INFORMATION PROVIDED
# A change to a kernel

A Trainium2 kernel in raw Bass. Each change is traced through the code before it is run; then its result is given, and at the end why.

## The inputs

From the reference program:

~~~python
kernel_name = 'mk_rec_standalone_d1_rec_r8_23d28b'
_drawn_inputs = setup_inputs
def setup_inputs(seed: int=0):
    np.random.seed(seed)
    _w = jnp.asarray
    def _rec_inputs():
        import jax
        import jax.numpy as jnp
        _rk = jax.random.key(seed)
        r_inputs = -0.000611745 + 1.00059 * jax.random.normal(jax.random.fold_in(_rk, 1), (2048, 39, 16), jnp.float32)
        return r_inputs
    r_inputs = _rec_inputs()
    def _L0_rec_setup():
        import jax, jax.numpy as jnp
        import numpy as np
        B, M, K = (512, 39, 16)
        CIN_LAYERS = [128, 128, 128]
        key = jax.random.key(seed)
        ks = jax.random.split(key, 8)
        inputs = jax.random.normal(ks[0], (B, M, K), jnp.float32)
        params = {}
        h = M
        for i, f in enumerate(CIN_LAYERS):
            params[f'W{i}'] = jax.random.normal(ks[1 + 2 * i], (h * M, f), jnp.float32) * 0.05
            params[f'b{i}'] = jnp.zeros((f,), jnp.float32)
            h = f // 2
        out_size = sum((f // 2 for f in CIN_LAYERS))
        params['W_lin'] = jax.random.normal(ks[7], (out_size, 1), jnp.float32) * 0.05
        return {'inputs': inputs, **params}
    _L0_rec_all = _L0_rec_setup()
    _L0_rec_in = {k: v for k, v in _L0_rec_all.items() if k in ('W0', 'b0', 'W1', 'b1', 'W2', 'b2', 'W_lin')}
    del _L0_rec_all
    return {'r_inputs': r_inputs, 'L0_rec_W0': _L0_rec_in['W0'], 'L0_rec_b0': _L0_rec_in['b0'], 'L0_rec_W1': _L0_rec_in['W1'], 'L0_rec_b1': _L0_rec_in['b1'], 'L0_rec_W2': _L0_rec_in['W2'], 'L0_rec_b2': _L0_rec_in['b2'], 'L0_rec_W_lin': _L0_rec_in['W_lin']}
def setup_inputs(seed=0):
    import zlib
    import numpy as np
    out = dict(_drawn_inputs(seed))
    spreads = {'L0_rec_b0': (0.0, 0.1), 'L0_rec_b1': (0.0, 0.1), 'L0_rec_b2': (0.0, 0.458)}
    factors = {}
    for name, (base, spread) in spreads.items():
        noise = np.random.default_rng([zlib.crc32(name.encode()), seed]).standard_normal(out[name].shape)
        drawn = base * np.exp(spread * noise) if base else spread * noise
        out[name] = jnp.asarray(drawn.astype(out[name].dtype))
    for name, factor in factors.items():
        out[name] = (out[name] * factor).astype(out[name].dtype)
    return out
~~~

ASSIGNMENT
Once you have read the entries, reproduce each one exactly.

ANSWER SPACE
# A change to a kernel

A Trainium2 kernel in raw Bass. Each change is traced through the code before it is run; then its result is given, and at the end why.

## The inputs

From the reference program:

~~~python
kernel_name = 'mk_rec_standalone_d1_rec_r8_23d28b'
_drawn_inputs = setup_inputs
def setup_inputs(seed: int=0):
    np.random.seed(seed)
    _w = jnp.asarray
    def _rec_inputs():
        import jax
        import jax.numpy as jnp
        _rk = jax.random.key(seed)
        r_inputs = -0.000611745 + 1.00059 * jax.random.normal(jax.random.fold_in(_rk, 1), (2048, 39, 16), jnp.float32)
        return r_inputs
    r_inputs = _rec_inputs()
    def _L0_rec_setup():
        import jax, jax.numpy as jnp
        import numpy as np
        B, M, K = (512, 39, 16)
        CIN_LAYERS = [128, 128, 128]
        key = jax.random.key(seed)
        ks = jax.random.split(key, 8)
        inputs = jax.random.normal(ks[0], (B, M, K), jnp.float32)
        params = {}
        h = M
        for i, f in enumerate(CIN_LAYERS):
            params[f'W{i}'] = jax.random.normal(ks[1 + 2 * i], (h * M, f), jnp.float32) * 0.05
            params[f'b{i}'] = jnp.zeros((f,), jnp.float32)
            h = f // 2
        out_size = sum((f // 2 for f in CIN_LAYERS))
        params['W_lin'] = jax.random.normal(ks[7], (out_size, 1), jnp.float32) * 0.05
        return {'inputs': inputs, **params}
    _L0_rec_all = _L0_rec_setup()
    _L0_rec_in = {k: v for k, v in _L0_rec_all.items() if k in ('W0', 'b0', 'W1', 'b1', 'W2', 'b2', 'W_lin')}
    del _L0_rec_all
    return {'r_inputs': r_inputs, 'L0_rec_W0': _L0_rec_in['W0'], 'L0_rec_b0': _L0_rec_in['b0'], 'L0_rec_W1': _L0_rec_in['W1'], 'L0_rec_b1': _L0_rec_in['b1'], 'L0_rec_W2': _L0_rec_in['W2'], 'L0_rec_b2': _L0_rec_in['b2'], 'L0_rec_W_lin': _L0_rec_in['W_lin']}
def setup_inputs(seed=0):
    import zlib
    import numpy as np
    out = dict(_drawn_inputs(seed))
    spreads = {'L0_rec_b0': (0.0, 0.1), 'L0_rec_b1': (0.0, 0.1), 'L0_rec_b2': (0.0, 0.458)}
    factors = {}
    for name, (base, spread) in spreads.items():
        noise = np.random.default_rng([zlib.crc32(name.encode()), seed]).standard_normal(out[name].shape)
        drawn = base * np.exp(spread * noise) if base else spread * noise
        out[name] = jnp.asarray(drawn.astype(out[name].dtype))
    for name, factor in factors.items():
        out[name] = (out[name] * factor).astype(out[name].dtype)
    return out
~~~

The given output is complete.